## Exercise directions
Each line of the records below that holds "HALF" should be copied out.
===== Data =====
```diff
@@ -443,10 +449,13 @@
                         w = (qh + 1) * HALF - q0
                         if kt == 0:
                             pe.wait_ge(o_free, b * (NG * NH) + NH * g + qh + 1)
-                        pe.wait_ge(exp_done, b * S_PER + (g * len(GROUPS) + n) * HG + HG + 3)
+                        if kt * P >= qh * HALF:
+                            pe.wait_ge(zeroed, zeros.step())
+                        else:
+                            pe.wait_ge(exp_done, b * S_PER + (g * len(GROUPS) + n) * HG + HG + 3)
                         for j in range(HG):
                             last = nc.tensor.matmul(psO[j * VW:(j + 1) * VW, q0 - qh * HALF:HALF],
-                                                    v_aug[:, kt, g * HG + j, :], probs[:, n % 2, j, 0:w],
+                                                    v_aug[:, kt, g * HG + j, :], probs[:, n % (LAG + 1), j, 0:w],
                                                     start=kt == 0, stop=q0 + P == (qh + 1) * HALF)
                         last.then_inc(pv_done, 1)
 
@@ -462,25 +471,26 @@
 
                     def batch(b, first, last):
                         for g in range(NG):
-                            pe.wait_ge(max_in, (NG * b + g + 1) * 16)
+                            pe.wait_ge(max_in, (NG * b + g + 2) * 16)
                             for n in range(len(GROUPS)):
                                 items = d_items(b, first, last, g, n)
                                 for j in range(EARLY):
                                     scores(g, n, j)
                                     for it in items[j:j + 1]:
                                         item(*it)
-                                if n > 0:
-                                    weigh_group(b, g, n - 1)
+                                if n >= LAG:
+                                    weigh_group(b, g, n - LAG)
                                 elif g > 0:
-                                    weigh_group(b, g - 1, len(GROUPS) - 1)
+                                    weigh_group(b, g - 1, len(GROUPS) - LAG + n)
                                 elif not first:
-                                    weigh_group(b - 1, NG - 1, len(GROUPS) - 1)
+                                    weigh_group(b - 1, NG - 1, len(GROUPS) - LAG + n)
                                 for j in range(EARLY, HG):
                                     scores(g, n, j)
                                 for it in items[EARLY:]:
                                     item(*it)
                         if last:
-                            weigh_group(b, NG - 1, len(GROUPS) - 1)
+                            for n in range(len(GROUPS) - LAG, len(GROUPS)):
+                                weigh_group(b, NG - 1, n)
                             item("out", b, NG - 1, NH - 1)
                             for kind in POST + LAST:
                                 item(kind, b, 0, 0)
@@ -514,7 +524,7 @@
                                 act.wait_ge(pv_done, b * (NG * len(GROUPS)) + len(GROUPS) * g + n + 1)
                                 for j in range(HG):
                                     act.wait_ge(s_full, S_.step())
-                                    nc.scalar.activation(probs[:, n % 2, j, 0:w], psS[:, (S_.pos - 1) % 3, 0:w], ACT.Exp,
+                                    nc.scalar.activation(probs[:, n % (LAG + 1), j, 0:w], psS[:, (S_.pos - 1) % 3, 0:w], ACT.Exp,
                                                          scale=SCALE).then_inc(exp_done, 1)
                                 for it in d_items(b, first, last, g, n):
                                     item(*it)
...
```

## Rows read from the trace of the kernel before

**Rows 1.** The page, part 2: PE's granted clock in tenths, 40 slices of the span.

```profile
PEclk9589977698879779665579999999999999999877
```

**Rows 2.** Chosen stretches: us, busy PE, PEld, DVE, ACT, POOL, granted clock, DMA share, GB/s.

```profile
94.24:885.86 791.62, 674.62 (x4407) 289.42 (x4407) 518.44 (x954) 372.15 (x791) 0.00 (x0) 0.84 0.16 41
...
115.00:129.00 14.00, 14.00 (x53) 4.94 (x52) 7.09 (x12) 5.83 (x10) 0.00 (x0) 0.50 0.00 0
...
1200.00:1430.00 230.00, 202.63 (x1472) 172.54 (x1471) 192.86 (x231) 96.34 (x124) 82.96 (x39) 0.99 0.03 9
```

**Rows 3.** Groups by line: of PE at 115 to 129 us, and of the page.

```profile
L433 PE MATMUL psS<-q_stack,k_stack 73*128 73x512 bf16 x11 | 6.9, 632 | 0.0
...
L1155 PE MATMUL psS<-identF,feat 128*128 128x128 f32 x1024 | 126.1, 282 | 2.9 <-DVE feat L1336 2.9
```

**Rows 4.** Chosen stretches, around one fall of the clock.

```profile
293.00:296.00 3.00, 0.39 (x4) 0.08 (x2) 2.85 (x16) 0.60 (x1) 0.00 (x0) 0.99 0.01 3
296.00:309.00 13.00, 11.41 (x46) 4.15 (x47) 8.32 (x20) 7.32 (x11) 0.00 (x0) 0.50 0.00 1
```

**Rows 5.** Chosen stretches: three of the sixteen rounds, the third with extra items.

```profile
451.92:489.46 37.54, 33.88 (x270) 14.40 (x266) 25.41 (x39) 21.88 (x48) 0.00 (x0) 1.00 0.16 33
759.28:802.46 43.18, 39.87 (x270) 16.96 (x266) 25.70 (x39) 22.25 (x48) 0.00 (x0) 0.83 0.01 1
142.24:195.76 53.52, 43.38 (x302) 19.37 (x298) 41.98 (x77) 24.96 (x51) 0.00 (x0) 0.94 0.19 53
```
=====
## Solution to this exercise
                         w = (qh + 1) * HALF - q0
+                        if kt * P >= qh * HALF:
                             last = nc.tensor.matmul(psO[j * VW:(j + 1) * VW, q0 - qh * HALF:HALF],
                                                     start=kt == 0, stop=q0 + P == (qh + 1) * HALF)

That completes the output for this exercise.